▶ [EXERCISE DESCRIPTION]
Scan the lines below for "share"; report the number of lines that contain it, and only that.

Dataset items:
━━━━━━━━━━━━━━━━

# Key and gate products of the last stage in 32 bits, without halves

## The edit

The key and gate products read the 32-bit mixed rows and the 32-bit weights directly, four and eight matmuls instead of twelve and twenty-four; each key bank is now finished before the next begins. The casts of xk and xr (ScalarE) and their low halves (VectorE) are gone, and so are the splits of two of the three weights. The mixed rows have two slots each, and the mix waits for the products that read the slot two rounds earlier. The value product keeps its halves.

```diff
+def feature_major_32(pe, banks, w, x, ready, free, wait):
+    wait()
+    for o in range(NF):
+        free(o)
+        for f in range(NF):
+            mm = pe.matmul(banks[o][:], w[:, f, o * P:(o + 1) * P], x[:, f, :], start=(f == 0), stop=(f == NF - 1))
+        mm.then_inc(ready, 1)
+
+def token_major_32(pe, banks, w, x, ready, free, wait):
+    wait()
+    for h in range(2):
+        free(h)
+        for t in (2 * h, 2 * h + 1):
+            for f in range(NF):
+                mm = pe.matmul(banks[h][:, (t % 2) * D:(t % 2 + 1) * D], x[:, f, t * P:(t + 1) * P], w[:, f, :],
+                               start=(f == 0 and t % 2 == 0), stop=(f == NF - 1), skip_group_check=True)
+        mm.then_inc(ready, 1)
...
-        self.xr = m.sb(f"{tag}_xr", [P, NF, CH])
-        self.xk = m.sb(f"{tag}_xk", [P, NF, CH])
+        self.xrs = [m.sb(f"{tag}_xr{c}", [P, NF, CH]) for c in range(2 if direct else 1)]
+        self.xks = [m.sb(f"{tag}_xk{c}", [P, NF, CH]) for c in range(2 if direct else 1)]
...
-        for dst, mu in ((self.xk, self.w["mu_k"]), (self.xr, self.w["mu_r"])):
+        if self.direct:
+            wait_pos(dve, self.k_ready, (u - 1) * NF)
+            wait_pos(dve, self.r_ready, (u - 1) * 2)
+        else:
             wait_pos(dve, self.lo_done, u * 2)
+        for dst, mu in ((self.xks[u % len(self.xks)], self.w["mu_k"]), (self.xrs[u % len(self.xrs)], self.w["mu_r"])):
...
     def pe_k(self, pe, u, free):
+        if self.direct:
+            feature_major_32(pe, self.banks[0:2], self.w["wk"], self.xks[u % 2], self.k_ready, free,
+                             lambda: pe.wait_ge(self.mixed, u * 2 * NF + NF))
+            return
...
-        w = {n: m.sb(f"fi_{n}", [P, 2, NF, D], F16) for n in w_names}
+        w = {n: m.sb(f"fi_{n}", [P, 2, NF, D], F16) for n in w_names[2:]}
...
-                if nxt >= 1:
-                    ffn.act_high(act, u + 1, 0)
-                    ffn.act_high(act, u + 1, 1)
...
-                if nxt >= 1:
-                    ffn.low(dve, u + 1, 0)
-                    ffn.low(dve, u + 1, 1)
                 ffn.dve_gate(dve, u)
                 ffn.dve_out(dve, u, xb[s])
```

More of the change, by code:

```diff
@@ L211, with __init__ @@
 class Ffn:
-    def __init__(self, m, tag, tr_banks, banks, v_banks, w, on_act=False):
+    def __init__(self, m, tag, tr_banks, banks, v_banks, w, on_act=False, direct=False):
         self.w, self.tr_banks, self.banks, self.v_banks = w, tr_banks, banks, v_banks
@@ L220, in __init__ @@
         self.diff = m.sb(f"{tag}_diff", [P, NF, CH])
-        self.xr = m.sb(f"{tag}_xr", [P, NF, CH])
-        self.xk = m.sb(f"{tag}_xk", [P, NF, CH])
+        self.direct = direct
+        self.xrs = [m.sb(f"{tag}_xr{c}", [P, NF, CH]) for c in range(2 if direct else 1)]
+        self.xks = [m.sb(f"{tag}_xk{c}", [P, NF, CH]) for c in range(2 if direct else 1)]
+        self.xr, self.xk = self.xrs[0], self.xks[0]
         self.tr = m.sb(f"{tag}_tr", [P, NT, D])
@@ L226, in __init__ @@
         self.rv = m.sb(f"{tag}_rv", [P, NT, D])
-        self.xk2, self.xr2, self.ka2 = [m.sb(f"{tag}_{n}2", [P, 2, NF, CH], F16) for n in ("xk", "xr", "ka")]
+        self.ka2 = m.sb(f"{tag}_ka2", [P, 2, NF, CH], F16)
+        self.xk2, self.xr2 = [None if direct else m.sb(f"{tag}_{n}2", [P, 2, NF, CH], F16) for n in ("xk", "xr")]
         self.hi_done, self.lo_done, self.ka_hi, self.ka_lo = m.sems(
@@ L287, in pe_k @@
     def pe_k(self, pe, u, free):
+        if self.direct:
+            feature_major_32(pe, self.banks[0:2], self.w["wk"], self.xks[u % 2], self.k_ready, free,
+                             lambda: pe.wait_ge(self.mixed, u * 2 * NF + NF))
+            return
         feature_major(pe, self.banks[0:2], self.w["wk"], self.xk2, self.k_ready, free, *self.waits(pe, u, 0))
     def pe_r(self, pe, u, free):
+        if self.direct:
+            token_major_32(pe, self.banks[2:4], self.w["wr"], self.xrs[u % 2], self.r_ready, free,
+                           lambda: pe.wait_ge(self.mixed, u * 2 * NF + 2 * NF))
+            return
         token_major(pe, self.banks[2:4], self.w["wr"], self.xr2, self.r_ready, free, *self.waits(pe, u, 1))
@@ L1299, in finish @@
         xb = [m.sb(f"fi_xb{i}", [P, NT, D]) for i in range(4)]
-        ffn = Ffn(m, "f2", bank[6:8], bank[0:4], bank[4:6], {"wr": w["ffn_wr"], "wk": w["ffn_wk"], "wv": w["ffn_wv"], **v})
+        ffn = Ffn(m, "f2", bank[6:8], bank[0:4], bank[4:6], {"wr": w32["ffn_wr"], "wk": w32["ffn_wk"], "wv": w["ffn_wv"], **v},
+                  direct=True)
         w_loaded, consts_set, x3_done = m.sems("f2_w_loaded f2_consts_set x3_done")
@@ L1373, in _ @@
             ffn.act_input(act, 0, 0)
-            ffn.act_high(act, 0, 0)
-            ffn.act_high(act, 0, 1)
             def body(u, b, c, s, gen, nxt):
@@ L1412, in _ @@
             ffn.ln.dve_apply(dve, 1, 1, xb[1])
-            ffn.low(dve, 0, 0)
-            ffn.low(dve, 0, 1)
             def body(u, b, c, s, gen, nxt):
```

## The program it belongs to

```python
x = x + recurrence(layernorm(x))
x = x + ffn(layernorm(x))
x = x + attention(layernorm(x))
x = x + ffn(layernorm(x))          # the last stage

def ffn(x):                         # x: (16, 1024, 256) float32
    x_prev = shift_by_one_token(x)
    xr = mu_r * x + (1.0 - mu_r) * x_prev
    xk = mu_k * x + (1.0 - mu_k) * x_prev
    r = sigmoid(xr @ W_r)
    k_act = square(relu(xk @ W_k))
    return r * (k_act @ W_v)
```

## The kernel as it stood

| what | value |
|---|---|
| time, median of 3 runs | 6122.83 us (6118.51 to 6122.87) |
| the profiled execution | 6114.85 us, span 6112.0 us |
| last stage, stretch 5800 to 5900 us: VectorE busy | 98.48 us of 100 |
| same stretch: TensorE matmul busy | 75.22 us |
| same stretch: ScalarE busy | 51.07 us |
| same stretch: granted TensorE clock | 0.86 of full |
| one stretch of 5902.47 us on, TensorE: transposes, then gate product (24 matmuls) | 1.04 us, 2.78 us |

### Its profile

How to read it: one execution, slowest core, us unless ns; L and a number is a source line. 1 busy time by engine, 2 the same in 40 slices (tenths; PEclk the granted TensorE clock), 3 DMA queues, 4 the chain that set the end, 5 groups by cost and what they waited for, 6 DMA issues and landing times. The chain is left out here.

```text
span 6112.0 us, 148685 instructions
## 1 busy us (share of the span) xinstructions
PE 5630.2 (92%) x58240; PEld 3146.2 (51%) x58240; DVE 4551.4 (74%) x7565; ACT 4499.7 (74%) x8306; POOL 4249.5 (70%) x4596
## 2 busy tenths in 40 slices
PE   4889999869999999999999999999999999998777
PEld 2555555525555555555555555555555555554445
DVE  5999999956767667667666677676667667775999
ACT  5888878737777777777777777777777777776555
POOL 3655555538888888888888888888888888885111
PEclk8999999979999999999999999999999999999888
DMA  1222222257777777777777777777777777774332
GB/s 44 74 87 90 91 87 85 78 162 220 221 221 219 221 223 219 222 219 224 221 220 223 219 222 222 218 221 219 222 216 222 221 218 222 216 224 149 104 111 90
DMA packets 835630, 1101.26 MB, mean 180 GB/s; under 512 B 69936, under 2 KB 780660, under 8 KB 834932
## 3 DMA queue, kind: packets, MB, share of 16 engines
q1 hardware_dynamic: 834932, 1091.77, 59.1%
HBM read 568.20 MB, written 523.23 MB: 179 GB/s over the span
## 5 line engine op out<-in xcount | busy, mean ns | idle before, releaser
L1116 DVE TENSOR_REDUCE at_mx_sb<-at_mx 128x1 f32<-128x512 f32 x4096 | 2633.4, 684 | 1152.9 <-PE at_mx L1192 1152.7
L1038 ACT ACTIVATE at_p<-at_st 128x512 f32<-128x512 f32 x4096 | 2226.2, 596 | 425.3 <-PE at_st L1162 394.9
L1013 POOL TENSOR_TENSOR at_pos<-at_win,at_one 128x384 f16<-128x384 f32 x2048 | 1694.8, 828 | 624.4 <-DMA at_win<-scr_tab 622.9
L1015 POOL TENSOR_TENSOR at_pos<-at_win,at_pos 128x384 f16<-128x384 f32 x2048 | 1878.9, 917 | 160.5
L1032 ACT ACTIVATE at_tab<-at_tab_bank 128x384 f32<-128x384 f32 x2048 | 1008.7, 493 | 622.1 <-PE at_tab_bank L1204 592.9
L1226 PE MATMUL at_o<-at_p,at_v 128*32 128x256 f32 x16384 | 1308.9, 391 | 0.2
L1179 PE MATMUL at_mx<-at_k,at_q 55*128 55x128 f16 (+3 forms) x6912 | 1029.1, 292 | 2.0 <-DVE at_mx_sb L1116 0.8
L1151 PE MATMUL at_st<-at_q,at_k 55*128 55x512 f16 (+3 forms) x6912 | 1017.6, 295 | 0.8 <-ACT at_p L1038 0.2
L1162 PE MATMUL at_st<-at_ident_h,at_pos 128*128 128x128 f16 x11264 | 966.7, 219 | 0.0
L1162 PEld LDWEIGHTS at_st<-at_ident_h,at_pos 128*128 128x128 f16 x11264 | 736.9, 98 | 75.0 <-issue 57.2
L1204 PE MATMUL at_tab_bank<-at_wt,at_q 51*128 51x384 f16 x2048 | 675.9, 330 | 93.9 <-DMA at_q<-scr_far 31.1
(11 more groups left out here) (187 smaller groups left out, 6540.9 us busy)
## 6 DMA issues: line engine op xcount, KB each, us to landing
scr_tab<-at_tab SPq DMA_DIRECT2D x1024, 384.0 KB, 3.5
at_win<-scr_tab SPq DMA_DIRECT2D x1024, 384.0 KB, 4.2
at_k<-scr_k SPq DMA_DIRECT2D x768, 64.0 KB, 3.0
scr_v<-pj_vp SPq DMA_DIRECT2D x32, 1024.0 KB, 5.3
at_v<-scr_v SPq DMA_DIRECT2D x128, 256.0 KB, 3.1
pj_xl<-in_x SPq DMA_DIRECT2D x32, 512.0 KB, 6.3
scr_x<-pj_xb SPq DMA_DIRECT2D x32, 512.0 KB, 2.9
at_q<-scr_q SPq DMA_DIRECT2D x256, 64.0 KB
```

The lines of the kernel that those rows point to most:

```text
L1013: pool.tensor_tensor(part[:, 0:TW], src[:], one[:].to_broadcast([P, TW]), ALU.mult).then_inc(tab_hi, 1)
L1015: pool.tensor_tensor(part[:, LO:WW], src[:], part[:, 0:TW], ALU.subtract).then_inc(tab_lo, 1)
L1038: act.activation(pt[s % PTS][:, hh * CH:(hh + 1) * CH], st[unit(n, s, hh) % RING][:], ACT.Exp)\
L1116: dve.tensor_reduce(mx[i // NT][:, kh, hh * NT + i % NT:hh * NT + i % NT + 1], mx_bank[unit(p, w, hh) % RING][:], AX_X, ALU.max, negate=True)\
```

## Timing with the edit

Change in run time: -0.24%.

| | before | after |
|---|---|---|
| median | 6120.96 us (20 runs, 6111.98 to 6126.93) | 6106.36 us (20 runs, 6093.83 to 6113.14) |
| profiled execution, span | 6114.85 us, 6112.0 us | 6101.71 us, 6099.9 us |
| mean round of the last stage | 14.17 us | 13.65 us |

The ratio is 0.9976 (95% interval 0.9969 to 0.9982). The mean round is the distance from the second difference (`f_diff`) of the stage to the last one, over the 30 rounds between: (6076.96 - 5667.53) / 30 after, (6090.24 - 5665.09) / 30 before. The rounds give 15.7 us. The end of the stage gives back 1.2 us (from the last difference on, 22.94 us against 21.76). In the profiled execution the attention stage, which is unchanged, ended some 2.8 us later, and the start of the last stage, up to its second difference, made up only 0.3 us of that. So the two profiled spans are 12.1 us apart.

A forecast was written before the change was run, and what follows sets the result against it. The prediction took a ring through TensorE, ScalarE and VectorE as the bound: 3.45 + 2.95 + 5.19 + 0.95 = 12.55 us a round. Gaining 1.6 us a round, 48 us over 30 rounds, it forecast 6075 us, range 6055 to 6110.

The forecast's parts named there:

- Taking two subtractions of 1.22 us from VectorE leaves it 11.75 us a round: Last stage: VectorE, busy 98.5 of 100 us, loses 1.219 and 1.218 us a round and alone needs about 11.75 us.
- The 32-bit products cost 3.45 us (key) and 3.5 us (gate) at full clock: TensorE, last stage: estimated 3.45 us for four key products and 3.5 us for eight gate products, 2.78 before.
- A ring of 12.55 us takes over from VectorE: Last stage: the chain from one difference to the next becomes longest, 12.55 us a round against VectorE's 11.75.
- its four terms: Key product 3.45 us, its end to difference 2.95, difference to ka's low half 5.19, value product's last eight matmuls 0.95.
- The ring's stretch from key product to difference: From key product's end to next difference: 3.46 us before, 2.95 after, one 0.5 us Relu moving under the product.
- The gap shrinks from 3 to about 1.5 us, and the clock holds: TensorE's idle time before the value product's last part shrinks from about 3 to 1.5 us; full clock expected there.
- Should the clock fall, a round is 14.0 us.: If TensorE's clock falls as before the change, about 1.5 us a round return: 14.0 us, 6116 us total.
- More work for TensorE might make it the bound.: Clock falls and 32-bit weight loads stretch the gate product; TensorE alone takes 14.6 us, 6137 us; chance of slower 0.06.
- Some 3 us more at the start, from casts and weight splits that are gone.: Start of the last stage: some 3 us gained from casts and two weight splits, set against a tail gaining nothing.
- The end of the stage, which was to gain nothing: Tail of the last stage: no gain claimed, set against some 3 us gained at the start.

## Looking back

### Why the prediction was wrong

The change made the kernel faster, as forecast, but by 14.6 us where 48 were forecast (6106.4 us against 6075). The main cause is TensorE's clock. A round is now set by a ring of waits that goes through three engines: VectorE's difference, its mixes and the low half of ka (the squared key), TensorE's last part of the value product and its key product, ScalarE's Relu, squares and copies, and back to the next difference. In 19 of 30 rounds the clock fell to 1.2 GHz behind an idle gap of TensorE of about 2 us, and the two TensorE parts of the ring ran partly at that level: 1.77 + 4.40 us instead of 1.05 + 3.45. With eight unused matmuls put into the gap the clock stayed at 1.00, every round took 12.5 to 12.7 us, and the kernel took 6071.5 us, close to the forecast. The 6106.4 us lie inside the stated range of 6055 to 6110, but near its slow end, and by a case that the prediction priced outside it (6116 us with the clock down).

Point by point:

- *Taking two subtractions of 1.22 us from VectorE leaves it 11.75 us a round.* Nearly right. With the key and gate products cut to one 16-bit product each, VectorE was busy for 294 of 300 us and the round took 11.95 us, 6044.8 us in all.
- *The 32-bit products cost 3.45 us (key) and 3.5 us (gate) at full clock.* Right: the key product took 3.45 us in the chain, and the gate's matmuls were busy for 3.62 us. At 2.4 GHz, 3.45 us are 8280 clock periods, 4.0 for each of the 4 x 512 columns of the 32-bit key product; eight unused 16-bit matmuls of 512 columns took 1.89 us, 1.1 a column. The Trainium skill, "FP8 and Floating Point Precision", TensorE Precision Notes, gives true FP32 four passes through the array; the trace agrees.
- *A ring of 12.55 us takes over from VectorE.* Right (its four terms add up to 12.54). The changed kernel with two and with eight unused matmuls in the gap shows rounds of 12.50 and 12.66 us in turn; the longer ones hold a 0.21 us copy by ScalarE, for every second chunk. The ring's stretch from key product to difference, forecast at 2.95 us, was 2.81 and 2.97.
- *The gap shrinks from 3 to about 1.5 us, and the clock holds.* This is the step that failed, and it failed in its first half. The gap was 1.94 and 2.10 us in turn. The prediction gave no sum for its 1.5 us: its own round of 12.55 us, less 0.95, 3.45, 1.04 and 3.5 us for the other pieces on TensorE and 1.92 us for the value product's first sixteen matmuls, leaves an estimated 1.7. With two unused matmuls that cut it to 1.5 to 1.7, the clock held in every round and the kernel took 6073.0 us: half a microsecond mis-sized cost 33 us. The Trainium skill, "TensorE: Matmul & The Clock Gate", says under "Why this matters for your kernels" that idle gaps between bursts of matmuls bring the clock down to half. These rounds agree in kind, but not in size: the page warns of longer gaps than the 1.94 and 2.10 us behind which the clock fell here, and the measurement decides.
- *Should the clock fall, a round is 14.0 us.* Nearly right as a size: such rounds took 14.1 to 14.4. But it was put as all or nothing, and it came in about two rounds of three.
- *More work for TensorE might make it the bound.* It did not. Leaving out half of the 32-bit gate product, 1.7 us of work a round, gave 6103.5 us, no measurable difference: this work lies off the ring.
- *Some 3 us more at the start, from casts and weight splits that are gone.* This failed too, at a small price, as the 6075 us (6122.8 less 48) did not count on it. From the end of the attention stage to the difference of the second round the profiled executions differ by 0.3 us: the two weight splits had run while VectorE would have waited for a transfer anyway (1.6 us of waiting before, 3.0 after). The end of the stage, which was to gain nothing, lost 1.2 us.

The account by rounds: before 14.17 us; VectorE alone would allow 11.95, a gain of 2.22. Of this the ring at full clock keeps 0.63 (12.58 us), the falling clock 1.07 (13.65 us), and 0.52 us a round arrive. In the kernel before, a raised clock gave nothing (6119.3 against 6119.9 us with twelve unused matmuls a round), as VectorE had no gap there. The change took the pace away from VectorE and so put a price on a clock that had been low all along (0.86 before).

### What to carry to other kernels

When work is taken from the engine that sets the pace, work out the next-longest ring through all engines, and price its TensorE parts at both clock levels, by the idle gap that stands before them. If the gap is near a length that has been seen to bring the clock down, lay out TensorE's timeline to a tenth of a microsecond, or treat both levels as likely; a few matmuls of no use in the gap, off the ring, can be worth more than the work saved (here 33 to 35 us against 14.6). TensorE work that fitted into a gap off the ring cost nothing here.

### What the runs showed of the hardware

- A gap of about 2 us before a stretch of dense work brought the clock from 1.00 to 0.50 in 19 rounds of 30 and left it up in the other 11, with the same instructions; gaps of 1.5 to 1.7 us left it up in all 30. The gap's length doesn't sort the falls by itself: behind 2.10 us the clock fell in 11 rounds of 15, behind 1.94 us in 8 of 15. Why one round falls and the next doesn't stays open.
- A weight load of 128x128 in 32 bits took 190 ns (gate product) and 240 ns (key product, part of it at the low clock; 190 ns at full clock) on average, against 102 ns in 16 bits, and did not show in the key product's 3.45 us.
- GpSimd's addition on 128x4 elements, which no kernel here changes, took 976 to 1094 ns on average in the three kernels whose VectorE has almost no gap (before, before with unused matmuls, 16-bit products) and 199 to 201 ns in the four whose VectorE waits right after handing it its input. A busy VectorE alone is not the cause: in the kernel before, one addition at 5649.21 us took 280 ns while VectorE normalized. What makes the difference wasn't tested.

━━━━━━━━━━━━━━━━

▶ [EXERCISE SOLUTION]
2